SmartTurnDetector integrates with the existing turn detection hooks:

from roomkit import HookExecution, HookTrigger

@kit.hook(HookTrigger.ON_TURN_COMPLETE, execution=HookExecution.ASYNC)
async def on_turn_complete(event, ctx):
    print(f"Turn complete (confidence={event.confidence:.2f}): {event.text}")

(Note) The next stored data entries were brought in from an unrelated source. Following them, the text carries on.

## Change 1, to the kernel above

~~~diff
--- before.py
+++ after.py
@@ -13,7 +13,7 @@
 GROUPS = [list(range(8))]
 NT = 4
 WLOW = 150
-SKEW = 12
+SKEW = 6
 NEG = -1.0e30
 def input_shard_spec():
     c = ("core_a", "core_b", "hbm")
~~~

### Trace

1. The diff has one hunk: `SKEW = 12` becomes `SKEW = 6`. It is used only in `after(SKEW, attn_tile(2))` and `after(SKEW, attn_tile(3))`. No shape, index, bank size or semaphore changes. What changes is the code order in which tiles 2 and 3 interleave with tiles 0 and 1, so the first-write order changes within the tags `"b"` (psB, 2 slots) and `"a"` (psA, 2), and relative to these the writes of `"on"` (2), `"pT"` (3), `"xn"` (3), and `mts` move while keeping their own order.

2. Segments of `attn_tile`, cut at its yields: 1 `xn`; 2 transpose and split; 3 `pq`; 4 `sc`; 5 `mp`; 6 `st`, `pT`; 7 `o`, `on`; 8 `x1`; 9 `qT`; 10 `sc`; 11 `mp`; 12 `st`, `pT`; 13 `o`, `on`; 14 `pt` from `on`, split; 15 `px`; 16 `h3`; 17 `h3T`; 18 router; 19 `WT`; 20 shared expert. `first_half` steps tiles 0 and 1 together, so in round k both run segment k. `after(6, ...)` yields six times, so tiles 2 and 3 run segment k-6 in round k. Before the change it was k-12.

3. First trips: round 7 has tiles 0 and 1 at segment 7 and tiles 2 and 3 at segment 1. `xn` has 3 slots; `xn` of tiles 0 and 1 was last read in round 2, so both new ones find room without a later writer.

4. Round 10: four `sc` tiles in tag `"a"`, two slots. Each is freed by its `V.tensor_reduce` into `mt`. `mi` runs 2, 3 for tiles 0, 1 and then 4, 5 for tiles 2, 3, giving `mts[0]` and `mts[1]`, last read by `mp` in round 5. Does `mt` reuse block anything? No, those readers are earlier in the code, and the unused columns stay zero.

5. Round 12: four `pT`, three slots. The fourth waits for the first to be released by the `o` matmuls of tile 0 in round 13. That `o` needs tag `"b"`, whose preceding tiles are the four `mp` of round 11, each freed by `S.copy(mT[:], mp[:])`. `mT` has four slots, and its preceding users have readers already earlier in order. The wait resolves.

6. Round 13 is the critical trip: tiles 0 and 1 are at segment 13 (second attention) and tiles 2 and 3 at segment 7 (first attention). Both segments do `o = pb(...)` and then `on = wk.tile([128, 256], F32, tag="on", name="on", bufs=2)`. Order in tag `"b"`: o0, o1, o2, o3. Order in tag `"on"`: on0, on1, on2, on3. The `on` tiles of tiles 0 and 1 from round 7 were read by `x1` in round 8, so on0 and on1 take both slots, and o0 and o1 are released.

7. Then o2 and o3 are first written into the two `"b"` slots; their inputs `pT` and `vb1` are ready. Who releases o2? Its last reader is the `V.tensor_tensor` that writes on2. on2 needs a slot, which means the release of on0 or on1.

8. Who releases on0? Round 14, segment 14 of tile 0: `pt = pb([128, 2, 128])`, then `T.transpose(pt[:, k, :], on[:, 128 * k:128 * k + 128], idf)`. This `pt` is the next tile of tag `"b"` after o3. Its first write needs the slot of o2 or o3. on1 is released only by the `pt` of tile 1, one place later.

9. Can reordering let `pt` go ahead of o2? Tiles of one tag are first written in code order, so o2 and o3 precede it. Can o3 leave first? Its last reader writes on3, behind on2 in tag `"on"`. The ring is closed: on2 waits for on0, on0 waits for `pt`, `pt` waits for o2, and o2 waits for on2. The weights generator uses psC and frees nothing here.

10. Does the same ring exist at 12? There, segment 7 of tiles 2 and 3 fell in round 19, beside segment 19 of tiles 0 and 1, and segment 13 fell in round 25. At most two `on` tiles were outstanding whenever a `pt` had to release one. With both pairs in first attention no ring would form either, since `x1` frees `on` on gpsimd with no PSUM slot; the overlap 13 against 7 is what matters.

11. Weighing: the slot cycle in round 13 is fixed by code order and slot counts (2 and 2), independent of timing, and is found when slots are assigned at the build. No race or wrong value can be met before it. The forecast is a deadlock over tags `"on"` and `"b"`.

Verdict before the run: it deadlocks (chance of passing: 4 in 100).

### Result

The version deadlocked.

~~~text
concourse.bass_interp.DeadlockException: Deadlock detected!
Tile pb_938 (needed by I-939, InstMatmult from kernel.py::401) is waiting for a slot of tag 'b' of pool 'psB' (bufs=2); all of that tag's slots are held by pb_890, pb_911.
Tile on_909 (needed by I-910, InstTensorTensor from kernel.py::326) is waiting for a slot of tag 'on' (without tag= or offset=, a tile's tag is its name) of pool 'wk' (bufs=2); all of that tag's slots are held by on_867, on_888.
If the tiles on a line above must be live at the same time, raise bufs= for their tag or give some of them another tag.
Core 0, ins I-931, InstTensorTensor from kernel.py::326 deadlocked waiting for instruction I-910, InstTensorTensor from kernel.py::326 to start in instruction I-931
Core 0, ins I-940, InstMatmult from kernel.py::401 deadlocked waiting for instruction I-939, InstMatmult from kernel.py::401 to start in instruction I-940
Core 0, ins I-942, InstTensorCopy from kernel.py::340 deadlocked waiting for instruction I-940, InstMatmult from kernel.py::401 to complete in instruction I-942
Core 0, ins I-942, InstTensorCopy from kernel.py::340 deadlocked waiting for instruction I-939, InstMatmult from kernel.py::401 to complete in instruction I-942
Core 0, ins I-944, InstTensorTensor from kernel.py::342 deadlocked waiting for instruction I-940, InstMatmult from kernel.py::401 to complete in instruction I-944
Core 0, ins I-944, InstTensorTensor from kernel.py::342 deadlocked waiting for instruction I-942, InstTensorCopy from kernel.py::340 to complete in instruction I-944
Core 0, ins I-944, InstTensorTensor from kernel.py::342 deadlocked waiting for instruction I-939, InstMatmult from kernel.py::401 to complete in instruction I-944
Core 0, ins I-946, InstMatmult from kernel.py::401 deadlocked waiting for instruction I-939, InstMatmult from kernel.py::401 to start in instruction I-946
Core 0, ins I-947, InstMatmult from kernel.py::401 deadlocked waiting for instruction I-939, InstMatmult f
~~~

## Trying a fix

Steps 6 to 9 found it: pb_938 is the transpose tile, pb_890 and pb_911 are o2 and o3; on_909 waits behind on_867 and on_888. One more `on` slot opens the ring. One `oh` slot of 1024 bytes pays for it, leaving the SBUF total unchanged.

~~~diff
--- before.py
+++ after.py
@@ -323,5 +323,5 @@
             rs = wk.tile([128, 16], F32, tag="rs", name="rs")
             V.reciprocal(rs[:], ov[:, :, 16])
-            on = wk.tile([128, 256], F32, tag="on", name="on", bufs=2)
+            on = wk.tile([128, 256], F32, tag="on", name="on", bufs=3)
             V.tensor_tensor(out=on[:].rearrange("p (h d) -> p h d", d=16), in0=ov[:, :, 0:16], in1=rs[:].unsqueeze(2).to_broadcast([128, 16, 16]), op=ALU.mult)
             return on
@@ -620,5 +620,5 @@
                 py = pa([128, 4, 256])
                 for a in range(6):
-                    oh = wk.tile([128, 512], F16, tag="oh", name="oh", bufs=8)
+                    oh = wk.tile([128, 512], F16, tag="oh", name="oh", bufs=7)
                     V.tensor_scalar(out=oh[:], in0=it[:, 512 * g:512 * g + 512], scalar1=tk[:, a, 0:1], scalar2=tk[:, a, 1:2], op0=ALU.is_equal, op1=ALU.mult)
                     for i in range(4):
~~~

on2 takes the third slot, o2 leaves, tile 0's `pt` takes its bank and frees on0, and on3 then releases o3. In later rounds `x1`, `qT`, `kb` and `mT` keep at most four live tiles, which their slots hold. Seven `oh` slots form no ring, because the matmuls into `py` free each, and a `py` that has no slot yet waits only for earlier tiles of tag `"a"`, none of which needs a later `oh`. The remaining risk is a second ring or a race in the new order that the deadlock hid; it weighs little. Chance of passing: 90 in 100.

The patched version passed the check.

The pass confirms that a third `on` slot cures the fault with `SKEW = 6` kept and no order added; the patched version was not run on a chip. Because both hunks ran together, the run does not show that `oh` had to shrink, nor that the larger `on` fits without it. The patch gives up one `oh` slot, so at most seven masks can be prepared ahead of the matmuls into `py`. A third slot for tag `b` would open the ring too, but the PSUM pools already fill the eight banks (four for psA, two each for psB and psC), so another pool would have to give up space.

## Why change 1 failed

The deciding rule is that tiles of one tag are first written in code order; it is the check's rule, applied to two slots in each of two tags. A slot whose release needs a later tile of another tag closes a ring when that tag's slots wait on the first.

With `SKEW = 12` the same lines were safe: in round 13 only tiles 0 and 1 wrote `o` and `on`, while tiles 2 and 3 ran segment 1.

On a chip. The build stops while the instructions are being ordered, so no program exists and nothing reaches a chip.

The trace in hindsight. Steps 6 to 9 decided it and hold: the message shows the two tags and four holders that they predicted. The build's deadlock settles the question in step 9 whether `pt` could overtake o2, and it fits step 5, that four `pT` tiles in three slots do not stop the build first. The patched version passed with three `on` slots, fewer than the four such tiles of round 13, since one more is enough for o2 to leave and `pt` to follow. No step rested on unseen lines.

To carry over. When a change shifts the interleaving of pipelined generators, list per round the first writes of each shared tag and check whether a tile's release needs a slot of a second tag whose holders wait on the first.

@kit.hook(HookTrigger.ON_TURN_INCOMPLETE, execution=HookExecution.ASYNC)
async def on_turn_incomplete(event, ctx):
    print(f"Waiting for more (confidence={event.confidence:.2f}): {event.text}")

Continuous STT mode¶

In continuous STT mode (no local VAD — the STT provider handles endpointing), audio_bytes is None because there are no discrete speech segments. The fallback_on_no_audio config controls behavior:

`fallback_on_no_audio`	Behavior
`True` (default)	Returns `is_complete=True` — acts as if no turn detector is configured
`False`	Returns `is_complete=False` — blocks routing (not recommended in continuous mode)

For continuous STT, smart-turn adds no value since there's no raw audio to analyze. Leave fallback_on_no_audio=True (default) so it doesn't interfere.

Cleanup¶

Call close() when done to release the ONNX session:

turn_detector.close()

Or let VoiceChannel.close() handle the pipeline lifecycle.

Full example¶

See examples/voice_smart_turn.py for a complete working example with:

Local mic/speakers via LocalAudioBackend
sherpa-onnx STT (streaming Zipformer) + TTS (VITS/Piper) + VAD (TEN-VAD)
Smart-turn audio-native turn detection
Local LLM via Ollama/vLLM

The examples/voice_local_onnx_vllm.py example also supports smart-turn via the SMART_TURN_MODEL environment variable.